Source records
====
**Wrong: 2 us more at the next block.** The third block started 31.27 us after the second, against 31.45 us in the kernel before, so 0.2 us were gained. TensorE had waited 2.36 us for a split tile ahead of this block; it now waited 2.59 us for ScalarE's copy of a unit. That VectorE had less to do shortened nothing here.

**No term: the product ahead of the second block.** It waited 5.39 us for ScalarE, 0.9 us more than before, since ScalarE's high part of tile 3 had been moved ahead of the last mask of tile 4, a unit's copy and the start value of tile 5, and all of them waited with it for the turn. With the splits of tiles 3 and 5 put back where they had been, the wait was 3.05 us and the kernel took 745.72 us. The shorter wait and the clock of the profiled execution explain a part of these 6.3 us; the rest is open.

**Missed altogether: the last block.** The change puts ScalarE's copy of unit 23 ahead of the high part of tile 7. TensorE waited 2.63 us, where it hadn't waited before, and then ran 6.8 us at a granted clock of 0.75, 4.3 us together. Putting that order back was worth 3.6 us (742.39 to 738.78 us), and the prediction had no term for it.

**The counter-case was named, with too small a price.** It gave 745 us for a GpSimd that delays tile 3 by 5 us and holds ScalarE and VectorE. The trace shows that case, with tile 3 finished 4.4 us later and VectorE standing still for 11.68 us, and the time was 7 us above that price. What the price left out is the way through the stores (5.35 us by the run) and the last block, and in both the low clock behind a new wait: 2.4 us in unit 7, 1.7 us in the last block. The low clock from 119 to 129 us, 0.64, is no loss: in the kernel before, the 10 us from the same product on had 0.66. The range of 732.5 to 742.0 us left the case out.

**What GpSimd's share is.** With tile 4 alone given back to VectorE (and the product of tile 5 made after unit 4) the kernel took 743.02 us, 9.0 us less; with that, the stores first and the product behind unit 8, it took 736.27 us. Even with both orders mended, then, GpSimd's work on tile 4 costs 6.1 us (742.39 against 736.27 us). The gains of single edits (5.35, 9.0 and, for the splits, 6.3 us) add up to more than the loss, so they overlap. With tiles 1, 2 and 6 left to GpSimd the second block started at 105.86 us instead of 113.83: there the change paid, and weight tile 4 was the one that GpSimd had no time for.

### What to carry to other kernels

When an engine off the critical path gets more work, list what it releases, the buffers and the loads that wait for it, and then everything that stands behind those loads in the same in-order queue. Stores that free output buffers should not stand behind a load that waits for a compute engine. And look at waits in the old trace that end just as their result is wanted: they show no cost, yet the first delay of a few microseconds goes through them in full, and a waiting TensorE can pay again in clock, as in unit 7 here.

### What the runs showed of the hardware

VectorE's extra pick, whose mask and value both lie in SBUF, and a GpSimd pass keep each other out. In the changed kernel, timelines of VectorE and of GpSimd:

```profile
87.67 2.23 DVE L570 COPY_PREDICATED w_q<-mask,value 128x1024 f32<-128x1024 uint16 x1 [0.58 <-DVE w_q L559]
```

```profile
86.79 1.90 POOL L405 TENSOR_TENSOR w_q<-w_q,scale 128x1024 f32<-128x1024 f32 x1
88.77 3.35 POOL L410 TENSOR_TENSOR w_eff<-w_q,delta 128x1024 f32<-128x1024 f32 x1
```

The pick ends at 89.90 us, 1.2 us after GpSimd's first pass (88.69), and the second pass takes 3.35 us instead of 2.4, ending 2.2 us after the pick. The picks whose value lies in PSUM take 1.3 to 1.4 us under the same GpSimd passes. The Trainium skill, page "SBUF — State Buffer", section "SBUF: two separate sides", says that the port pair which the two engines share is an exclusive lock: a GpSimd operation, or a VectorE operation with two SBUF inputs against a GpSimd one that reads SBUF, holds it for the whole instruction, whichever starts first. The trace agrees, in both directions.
====
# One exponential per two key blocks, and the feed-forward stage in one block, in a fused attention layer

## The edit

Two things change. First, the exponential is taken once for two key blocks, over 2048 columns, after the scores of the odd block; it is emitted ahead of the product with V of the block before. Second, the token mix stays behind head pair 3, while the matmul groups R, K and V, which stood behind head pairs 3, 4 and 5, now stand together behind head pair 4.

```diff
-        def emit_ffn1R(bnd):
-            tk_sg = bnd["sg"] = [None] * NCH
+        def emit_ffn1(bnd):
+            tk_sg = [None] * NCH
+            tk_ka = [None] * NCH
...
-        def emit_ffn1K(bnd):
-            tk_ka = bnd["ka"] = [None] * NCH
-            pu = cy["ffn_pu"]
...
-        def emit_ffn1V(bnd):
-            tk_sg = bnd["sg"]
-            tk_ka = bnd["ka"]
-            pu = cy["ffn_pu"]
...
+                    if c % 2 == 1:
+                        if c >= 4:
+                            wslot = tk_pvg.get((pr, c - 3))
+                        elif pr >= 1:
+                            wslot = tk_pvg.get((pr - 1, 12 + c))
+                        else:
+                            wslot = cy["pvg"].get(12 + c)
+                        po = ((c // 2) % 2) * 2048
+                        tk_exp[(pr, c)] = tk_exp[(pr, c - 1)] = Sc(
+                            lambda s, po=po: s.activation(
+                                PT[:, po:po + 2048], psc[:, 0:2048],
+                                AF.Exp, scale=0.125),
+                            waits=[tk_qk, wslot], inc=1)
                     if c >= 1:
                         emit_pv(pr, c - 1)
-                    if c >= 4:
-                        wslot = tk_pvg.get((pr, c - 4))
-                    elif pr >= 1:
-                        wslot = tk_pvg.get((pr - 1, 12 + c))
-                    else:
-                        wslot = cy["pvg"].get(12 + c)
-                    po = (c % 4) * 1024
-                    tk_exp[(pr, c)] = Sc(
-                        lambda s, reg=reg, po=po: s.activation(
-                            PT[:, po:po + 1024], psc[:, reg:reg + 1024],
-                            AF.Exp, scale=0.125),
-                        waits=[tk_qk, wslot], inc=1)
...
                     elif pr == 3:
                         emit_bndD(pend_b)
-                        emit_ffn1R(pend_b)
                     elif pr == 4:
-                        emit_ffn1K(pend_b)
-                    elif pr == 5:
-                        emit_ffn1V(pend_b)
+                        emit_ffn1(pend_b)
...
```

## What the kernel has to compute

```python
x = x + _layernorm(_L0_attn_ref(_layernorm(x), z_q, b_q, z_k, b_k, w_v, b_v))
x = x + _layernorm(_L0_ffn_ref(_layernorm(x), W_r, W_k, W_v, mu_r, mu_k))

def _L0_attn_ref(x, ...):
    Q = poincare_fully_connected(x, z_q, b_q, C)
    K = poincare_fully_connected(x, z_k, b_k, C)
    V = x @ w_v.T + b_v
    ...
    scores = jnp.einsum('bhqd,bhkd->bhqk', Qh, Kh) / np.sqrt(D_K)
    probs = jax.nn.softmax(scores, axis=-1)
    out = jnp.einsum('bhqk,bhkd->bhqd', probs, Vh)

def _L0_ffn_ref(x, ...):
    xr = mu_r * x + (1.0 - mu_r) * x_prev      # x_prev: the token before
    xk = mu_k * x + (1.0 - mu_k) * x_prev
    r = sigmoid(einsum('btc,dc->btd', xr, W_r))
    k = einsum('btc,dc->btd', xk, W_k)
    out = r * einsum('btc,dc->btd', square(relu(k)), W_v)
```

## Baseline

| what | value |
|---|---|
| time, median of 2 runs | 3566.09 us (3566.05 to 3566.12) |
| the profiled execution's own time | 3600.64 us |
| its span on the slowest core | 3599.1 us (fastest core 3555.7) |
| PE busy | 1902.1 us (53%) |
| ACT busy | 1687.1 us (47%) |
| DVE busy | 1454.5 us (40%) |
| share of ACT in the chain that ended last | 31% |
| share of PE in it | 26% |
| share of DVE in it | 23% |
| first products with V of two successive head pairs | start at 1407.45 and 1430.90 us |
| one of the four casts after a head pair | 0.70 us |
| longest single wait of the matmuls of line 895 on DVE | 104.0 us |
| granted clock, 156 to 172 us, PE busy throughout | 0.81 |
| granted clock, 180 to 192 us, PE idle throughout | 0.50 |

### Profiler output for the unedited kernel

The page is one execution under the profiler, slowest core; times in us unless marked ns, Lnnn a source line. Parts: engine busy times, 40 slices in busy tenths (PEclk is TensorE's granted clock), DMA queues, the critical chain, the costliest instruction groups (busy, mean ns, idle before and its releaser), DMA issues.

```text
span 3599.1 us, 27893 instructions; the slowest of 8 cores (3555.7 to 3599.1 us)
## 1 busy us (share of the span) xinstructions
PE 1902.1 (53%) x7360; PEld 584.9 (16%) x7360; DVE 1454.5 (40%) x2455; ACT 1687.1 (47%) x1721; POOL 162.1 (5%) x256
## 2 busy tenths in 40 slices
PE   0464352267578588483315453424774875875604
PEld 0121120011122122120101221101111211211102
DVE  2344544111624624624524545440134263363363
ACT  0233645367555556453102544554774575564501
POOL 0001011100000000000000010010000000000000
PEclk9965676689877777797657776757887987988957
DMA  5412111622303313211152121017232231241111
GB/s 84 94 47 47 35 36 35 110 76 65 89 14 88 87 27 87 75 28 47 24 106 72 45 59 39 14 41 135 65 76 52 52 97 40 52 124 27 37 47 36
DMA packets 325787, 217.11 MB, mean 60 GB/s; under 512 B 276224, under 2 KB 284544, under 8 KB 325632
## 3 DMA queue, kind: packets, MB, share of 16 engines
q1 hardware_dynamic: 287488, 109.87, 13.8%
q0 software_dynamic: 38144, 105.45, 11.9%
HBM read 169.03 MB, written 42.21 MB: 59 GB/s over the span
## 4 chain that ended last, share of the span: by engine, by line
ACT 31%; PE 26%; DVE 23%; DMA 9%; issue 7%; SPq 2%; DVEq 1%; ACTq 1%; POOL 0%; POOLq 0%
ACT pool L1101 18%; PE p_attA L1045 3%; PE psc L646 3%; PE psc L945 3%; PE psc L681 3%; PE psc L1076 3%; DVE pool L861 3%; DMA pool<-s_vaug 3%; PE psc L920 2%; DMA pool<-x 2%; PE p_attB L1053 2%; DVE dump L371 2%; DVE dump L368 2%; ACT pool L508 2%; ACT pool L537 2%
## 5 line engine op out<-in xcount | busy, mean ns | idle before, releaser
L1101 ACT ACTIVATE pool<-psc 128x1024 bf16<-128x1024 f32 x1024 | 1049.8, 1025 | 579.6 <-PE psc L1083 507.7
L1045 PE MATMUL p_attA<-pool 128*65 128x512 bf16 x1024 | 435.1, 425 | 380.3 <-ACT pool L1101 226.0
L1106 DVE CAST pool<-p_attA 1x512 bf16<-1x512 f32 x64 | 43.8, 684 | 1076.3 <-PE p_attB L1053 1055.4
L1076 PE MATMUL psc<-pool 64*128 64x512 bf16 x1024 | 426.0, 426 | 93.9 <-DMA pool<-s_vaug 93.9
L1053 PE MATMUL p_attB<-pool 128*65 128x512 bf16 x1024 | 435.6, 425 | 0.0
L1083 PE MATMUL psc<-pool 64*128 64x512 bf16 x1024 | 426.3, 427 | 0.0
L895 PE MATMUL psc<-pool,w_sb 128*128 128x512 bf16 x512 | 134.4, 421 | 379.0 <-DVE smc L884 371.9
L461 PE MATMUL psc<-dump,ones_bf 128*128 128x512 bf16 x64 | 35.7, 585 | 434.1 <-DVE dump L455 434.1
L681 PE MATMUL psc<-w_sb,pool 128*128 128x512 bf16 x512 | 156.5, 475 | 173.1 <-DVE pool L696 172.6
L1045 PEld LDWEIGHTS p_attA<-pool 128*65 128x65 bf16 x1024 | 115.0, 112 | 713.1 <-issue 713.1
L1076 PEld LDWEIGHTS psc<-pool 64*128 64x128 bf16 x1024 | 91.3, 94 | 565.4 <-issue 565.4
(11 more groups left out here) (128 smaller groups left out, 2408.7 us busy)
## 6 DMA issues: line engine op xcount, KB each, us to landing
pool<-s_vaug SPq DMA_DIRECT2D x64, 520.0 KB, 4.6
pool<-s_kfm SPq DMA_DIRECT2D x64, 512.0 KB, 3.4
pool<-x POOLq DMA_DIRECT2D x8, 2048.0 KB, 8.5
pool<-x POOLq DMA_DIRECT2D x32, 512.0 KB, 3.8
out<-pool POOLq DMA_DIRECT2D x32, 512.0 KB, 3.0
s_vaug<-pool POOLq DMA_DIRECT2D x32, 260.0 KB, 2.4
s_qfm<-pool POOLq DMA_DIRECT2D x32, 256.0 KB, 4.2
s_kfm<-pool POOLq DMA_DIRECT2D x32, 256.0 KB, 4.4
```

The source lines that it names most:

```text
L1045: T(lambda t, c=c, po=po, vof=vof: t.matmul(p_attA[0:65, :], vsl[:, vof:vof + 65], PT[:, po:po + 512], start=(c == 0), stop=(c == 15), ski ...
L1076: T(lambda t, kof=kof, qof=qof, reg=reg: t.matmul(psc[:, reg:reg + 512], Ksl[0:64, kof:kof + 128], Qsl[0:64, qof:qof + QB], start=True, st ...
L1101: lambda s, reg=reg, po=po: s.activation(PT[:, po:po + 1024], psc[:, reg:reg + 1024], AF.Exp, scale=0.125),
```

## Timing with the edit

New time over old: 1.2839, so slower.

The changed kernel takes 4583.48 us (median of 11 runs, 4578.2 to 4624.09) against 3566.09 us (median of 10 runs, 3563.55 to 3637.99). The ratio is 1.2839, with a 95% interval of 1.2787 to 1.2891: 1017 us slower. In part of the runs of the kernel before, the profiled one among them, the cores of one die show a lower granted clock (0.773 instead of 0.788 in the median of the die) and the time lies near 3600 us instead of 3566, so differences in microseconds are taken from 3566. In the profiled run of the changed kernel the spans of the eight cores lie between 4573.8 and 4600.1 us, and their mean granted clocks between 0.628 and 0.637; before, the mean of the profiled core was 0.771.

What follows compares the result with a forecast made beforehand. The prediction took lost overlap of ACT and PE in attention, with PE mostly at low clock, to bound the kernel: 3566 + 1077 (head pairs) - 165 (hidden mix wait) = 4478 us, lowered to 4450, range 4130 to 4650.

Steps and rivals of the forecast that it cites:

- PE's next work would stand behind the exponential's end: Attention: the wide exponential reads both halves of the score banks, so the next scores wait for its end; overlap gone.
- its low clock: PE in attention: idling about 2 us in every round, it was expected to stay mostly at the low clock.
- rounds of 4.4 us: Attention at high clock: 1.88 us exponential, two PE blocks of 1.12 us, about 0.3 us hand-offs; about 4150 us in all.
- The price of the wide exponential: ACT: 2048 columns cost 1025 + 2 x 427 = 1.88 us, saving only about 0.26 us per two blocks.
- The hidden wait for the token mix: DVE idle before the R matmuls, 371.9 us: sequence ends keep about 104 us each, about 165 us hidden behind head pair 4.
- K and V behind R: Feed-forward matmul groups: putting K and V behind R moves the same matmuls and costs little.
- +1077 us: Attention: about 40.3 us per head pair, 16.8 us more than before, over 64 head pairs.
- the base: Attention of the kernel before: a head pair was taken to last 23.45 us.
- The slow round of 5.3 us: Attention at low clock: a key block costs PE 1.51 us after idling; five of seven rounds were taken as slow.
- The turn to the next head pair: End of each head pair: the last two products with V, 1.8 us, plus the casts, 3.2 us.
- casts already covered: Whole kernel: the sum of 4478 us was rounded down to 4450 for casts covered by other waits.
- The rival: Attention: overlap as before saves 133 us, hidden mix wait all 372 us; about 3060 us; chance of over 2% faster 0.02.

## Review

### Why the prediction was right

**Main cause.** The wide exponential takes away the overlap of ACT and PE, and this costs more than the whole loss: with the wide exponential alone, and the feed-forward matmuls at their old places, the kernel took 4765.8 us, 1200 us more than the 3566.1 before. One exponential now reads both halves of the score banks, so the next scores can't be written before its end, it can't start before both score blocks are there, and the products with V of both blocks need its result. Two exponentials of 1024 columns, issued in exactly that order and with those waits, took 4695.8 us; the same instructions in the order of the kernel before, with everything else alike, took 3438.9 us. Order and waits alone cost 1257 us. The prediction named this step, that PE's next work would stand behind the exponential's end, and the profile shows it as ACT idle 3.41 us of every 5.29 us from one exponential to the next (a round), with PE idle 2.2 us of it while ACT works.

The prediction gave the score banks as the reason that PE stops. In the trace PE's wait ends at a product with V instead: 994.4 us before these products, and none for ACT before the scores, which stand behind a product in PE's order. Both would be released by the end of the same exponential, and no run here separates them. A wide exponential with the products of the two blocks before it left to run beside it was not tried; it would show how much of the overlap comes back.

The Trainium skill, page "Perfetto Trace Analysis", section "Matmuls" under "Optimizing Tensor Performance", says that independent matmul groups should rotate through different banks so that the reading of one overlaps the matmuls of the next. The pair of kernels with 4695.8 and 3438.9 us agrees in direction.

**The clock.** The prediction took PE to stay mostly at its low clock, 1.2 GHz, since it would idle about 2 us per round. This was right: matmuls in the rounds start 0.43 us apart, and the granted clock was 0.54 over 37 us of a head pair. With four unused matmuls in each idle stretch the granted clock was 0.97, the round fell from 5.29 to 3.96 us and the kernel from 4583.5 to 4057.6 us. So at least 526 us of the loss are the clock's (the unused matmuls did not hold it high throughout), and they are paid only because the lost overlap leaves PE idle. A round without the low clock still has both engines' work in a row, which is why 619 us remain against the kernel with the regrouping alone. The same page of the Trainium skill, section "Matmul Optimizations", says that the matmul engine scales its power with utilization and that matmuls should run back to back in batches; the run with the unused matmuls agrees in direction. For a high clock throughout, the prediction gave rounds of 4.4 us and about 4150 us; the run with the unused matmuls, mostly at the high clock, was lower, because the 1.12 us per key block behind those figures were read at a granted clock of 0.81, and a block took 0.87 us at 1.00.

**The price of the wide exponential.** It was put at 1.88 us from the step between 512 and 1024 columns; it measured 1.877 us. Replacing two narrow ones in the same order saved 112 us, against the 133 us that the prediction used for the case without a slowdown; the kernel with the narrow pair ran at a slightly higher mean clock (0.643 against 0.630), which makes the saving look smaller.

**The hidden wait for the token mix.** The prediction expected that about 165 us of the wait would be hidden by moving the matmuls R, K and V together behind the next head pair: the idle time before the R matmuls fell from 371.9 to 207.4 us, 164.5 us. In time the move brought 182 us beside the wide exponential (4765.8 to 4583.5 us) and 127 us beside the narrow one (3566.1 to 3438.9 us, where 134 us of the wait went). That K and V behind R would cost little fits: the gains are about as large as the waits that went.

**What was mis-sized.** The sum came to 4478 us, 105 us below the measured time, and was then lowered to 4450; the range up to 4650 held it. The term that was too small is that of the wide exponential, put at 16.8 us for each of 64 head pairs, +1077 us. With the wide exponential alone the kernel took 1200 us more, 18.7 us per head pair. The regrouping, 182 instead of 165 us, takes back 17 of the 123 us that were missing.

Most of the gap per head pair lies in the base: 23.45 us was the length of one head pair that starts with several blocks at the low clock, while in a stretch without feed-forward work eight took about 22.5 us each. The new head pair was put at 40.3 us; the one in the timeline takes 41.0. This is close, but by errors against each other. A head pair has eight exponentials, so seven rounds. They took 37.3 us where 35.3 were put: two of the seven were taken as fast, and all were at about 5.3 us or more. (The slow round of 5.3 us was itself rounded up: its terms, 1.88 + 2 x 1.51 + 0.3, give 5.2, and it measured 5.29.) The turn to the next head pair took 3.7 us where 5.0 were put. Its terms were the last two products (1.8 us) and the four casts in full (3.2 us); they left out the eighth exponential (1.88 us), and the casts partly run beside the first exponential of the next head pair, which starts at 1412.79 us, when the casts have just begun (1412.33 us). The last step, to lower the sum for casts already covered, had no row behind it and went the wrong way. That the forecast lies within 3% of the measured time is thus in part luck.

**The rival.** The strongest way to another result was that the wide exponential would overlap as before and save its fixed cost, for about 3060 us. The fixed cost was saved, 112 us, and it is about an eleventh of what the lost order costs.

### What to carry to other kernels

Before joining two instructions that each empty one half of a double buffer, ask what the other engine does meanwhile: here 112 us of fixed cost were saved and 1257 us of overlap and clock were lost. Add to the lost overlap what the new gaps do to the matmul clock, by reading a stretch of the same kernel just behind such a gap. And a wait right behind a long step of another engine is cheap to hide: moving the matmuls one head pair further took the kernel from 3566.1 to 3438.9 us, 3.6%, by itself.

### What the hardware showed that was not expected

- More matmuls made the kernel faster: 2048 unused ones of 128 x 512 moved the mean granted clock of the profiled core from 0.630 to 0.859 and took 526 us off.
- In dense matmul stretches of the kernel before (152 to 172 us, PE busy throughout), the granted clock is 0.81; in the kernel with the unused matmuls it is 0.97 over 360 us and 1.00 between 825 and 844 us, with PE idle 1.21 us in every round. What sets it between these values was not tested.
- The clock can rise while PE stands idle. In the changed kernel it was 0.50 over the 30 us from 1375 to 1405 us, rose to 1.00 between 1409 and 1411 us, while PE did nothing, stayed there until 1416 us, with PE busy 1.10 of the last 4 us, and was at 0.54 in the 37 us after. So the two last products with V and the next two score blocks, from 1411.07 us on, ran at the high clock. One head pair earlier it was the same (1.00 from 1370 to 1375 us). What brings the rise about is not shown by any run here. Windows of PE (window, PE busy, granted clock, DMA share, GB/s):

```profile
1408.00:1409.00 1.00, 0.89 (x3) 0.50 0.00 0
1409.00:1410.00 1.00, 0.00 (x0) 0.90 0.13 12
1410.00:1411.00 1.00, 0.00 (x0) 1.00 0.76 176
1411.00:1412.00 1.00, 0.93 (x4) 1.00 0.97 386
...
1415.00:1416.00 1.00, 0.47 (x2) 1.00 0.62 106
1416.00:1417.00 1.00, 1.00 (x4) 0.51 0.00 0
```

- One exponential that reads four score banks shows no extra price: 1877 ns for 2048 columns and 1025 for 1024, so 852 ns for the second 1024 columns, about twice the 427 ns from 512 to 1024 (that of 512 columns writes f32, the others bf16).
====
● **What you are asked to do**
Pick out all lines from the data above in which the word "idling" appears.

● **Answer section**
- its low clock: PE in attention: idling about 2 us in every round, it was expected to stay mostly at the low clock.
- The slow round of 5.3 us: Attention at low clock: a key block costs PE 1.51 us after idling; five of seven rounds were taken as slow.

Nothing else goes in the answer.